**Work instructions:**
All lines from the entries below that contain the string "component" should be copied out.
══ Data supplied ══
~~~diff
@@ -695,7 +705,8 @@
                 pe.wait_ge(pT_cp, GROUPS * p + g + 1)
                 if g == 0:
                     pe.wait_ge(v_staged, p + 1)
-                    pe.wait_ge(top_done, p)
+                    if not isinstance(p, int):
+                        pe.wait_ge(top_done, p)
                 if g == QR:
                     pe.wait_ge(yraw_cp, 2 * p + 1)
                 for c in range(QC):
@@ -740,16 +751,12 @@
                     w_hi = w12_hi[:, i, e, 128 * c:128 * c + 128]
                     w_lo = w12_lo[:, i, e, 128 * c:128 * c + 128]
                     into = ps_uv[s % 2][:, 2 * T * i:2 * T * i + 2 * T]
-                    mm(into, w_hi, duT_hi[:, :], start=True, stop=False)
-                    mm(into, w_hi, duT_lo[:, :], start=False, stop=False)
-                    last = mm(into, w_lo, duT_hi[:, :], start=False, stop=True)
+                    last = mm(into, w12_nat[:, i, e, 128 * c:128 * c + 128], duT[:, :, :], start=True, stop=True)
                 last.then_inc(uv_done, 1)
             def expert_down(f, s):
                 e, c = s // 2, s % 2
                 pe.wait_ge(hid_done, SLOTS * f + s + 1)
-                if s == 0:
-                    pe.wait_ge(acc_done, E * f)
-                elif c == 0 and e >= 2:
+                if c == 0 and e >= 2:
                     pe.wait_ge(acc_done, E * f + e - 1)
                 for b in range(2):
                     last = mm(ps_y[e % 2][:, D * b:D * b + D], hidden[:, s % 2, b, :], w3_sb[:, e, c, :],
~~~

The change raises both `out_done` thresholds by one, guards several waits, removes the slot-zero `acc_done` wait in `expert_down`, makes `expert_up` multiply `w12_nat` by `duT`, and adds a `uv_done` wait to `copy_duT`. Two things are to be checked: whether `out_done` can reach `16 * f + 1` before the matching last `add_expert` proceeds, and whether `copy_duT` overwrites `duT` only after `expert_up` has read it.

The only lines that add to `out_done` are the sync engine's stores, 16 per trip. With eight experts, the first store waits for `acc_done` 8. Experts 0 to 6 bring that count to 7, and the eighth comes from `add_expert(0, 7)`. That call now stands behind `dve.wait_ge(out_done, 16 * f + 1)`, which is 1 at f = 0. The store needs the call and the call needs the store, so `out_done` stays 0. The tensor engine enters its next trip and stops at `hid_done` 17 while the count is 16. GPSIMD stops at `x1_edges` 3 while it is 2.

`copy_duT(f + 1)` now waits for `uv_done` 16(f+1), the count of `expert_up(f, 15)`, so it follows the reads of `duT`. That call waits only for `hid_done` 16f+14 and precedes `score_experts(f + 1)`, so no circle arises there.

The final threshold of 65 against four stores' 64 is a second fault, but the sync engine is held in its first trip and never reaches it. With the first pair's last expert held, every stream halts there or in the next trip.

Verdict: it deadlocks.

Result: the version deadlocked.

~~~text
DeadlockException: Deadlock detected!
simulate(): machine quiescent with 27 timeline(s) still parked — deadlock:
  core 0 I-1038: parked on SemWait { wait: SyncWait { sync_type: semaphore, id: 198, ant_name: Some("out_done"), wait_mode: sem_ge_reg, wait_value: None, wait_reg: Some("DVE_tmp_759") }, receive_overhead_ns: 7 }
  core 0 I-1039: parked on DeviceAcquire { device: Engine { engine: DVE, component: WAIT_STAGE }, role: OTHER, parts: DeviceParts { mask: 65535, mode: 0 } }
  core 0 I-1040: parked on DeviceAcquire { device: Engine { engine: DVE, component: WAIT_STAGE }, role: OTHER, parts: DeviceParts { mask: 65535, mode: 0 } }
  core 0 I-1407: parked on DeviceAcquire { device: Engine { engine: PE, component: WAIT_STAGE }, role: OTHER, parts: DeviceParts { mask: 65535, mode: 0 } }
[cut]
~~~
═══
**Response to the exercise:**
  core 0 I-1039: parked on DeviceAcquire { device: Engine { engine: DVE, component: WAIT_STAGE }, role: OTHER, parts: DeviceParts { mask: 65535, mode: 0 } }
  core 0 I-1040: parked on DeviceAcquire { device: Engine { engine: DVE, component: WAIT_STAGE }, role: OTHER, parts: DeviceParts { mask: 65535, mode: 0 } }
  core 0 I-1407: parked on DeviceAcquire { device: Engine { engine: PE, component: WAIT_STAGE }, role: OTHER, parts: DeviceParts { mask: 65535, mode: 0 } }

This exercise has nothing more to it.